¡Ábranlas ya!
Soy maestro y mi vocación es enseñar. En estos días, lo he tenido que hacer bajo condiciones mucho menos cómodas que las que acostumbraba tener, pero sentía la necesidad de volver a mi trabajo, ajustándome a las condiciones existentes. Peor, por mucho, sería no hacer nada.
Somos miles de maestros y maestras, en escuelas públicas y privadas, dispuestas y dispuestos a dar muchas millas extras, y hacer lo que tengamos que hacer para enseñar. Tras la tormenta, directoras, docentes, conserjes y guardias han ido mucho más allá de sus funciones oficiales, uniéndose con padres y vecinos para poner sus escuelas en condiciones para volver a clases. Los beneficios educativos de esta unión para superar retos superan por mucho las incomodidades que haya que seguir tolerando.
Pero increíblemente, en muchas escuelas públicas, han surgido escollos desde arriba. Directoras de escuelas me han contado cómo, tras extraordinarios esfuerzos colectivos del personal escolar y de las comunidades por habilitar sus planteles, que a todas luces ya podrían abrir, se les ha prohibido recibir estudiantes, en algunos casos luego de haber reunido clases. Circulan insistentes rumores de nuevos cierres escolares, usando como pretexto exageraciones de los daños que sufrieron las estructuras.
Hace mucho tiempo, estudié administración educativa. Aprendí que es sumamente sacrificado, muchas veces ingrato, crear las condiciones para que se pueda enseñar y aprender. Concluí que es un trabajo esencialmente político: hay que manejar a estudiantes, familiares, personal docente y no docente, e inevitablemente, “instancias superiores” que piden cuentas. Esos grupos tienen muchos conflictos; hay que conciliarlos constantemente, negociando, escuchando desahogos de todo el mundo, manteniendo siempre como norte el promover que se enseñe, y se aprenda, con la mayor armonía posible.

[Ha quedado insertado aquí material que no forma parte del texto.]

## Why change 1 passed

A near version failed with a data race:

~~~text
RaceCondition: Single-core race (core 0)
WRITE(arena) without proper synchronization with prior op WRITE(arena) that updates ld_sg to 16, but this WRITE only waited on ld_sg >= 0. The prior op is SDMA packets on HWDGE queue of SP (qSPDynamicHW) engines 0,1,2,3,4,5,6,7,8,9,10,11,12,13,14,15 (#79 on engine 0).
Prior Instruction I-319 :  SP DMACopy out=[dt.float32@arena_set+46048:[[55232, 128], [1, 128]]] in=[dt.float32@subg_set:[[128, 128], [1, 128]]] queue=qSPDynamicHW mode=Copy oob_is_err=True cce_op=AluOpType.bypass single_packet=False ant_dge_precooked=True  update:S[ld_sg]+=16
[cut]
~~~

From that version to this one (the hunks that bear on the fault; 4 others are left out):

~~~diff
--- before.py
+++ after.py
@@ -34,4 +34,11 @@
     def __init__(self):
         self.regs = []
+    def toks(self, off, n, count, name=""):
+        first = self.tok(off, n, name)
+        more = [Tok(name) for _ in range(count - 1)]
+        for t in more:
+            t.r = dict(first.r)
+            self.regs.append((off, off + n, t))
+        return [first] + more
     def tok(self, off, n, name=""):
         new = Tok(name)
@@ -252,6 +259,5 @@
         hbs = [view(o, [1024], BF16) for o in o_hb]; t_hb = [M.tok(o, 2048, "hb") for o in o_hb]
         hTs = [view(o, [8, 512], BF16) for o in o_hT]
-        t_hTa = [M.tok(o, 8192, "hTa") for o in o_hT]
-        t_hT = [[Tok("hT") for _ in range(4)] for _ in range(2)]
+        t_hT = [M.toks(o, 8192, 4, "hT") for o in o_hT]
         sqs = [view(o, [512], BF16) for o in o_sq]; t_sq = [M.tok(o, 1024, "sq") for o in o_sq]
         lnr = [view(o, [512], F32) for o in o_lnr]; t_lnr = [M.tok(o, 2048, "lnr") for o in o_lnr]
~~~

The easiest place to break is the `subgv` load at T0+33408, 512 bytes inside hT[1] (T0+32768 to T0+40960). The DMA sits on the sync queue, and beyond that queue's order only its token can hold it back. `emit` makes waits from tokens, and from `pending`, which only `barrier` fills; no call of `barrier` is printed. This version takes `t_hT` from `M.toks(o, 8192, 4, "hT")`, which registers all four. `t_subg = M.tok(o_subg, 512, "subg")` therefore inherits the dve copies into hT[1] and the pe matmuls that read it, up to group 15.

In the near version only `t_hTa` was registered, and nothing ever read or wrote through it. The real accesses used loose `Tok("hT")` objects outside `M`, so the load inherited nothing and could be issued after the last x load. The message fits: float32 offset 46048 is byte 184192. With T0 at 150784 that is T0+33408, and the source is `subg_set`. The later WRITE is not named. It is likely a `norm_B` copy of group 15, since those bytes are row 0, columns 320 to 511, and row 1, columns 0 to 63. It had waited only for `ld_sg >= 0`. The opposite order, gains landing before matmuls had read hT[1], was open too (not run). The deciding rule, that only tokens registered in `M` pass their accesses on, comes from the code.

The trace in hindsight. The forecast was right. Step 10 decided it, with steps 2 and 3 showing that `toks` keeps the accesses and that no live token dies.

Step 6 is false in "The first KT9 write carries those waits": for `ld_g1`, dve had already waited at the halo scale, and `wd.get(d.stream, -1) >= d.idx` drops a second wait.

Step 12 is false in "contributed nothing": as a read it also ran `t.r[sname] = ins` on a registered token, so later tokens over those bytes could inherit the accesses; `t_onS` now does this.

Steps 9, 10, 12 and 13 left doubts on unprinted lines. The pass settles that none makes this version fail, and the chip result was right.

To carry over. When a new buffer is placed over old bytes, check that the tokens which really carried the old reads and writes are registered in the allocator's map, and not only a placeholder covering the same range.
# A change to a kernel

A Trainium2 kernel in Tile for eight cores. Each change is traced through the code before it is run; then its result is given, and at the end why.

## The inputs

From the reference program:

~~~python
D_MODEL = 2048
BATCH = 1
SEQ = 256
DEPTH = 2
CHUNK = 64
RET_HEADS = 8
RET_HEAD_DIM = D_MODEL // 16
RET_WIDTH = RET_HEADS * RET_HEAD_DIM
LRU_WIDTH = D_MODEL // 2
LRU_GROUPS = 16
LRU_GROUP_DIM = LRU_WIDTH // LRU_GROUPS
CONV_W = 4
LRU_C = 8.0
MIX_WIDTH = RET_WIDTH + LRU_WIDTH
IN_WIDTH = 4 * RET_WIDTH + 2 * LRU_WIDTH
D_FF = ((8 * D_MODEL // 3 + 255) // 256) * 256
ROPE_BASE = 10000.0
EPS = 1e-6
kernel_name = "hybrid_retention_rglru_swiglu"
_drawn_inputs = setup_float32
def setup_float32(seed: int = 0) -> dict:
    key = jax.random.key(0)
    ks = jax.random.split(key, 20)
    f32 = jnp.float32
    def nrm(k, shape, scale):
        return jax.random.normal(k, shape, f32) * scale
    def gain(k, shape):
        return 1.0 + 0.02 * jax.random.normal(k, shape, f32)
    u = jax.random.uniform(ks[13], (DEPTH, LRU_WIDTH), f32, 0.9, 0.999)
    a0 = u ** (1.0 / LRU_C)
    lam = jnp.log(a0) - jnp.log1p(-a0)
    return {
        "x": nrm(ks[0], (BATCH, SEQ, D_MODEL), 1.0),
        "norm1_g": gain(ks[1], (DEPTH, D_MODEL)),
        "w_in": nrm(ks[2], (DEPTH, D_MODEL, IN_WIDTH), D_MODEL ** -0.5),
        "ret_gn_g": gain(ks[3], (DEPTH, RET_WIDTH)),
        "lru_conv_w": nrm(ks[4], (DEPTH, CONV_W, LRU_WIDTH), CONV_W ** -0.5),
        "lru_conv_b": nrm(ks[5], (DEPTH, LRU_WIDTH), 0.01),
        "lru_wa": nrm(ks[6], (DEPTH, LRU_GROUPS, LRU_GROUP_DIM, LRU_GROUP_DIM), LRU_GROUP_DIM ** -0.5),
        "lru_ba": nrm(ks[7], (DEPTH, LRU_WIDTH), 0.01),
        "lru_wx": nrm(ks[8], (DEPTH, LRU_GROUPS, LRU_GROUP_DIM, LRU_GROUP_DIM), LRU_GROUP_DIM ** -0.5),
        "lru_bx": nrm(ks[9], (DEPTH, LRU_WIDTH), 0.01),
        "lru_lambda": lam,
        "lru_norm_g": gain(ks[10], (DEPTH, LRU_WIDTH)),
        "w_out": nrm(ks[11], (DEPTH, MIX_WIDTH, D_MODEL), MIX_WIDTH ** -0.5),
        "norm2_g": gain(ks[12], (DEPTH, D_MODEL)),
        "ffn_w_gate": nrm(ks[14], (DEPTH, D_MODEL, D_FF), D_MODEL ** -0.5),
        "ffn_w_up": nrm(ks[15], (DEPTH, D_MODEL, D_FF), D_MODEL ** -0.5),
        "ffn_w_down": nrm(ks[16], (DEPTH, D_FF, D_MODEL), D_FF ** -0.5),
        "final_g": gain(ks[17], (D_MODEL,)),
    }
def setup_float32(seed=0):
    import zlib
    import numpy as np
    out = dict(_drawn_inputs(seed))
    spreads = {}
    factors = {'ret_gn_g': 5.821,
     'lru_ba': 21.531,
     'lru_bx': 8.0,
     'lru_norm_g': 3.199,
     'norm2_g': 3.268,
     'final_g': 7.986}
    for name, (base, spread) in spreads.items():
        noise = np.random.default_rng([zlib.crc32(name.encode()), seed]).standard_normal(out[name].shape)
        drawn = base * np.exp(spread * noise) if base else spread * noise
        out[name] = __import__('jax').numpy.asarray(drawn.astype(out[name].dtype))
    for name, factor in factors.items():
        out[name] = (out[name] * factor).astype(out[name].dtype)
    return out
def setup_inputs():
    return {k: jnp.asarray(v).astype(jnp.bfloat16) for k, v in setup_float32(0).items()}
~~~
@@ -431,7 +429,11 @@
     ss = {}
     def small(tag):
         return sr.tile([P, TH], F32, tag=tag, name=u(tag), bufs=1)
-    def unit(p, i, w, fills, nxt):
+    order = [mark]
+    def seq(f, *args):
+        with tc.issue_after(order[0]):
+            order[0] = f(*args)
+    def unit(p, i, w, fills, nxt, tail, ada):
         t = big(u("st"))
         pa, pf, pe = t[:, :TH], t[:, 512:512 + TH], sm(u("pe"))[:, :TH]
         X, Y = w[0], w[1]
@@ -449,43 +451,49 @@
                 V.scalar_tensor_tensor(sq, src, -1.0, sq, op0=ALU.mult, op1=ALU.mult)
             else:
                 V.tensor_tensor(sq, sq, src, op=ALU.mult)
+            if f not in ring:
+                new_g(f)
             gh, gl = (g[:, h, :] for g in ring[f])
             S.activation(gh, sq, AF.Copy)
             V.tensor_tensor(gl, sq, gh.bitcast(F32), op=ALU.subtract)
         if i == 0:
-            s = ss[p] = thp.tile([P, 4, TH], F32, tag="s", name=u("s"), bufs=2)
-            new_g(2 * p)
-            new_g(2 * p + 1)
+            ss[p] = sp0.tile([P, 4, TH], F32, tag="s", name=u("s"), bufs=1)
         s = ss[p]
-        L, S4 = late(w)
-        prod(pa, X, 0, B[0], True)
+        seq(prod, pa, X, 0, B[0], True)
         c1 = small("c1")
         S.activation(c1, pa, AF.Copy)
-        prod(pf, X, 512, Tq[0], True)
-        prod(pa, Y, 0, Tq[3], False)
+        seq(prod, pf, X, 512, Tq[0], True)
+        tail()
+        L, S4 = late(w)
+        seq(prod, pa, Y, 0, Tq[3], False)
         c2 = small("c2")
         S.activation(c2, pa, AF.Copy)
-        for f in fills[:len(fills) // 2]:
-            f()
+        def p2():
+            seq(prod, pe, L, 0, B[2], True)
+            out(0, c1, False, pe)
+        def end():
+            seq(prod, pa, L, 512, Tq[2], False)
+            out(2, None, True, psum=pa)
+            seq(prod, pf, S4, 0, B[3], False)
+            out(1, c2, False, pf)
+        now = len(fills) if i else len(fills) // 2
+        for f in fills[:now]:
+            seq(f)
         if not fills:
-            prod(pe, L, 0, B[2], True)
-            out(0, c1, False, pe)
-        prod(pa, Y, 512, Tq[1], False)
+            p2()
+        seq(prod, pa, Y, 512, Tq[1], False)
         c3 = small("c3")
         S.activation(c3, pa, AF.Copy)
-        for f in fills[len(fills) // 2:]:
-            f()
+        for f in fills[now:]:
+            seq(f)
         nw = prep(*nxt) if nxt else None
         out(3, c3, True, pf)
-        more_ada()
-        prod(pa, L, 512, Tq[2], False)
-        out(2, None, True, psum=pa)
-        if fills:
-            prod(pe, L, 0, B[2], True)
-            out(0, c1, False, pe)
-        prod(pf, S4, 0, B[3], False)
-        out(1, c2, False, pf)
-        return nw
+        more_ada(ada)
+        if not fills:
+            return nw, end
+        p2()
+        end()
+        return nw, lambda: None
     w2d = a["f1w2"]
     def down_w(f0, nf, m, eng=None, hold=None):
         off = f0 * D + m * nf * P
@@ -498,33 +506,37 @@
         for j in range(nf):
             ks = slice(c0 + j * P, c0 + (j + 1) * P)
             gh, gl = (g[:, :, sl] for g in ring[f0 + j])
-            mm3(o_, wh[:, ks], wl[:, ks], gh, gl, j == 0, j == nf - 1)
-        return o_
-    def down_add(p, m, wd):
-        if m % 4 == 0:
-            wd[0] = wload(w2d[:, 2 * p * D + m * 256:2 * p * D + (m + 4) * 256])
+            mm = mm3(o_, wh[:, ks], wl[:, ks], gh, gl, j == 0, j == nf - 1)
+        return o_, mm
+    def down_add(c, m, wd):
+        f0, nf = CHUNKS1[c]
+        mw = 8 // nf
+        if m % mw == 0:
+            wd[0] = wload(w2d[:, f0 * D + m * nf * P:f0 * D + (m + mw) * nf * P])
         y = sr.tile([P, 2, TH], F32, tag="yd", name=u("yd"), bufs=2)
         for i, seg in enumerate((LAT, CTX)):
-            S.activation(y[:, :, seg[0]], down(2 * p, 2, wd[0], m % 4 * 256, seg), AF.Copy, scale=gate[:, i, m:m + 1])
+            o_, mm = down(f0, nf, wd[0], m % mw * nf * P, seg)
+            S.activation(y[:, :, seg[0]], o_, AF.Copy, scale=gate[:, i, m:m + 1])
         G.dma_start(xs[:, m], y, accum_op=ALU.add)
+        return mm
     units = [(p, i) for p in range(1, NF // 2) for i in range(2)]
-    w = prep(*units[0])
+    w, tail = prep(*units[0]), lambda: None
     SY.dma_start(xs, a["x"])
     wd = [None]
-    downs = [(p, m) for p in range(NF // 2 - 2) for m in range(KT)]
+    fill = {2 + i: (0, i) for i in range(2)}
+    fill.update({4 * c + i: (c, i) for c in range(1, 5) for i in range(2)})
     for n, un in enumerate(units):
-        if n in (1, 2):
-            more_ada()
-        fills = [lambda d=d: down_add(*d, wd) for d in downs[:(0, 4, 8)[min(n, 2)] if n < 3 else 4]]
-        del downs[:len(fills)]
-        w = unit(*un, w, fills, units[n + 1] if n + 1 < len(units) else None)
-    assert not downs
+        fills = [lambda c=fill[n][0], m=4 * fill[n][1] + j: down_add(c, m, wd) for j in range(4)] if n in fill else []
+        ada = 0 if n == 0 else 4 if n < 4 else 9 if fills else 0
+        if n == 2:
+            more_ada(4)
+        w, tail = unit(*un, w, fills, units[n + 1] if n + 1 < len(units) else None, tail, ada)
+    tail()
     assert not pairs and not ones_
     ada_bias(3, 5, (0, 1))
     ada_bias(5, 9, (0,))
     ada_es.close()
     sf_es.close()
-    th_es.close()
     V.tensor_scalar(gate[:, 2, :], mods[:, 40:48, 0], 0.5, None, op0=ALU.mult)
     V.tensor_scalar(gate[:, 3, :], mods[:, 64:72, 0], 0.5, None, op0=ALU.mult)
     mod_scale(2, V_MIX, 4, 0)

No es mi vocación, pero aprecio y respeto a quienes la tienen, y hacen ese trabajo tan arduo y necesario.
En las escuelas públicas, ese trabajo político se complica más. En todo sistema educativo público, chocan fuertes intereses por la cantidad de recursos que se manejan. En las comunidades marginadas, escasean los recursos económicos y políticos para hacer valer los intereses de sus hijos e hijas, y los sistemas escolares que las sirven muchas veces ignoran, o hasta lastiman, los intereses de aquella niñez que debería ser su primera prioridad. Eso lo que da es rabia.
Rabia da ver cómo consideraciones administrativas, o político partidistas, priman sobre la necesidad de volver a clases de la niñez más frágil del país; sobre la voluntad de directoras y maestras, vecinos y conserjes que se han unido más allá del deber para preparar los planteles; contra la razón y la propia misión de las escuelas.
Entre comunidades humildes que se alzan por el derecho de sus niños a estudiar, y una administración que busca pretextos para negárselo, está claro a quién hay que apoyar, y a quién acusar de traicionar la sagrada misión que le fue encomendada.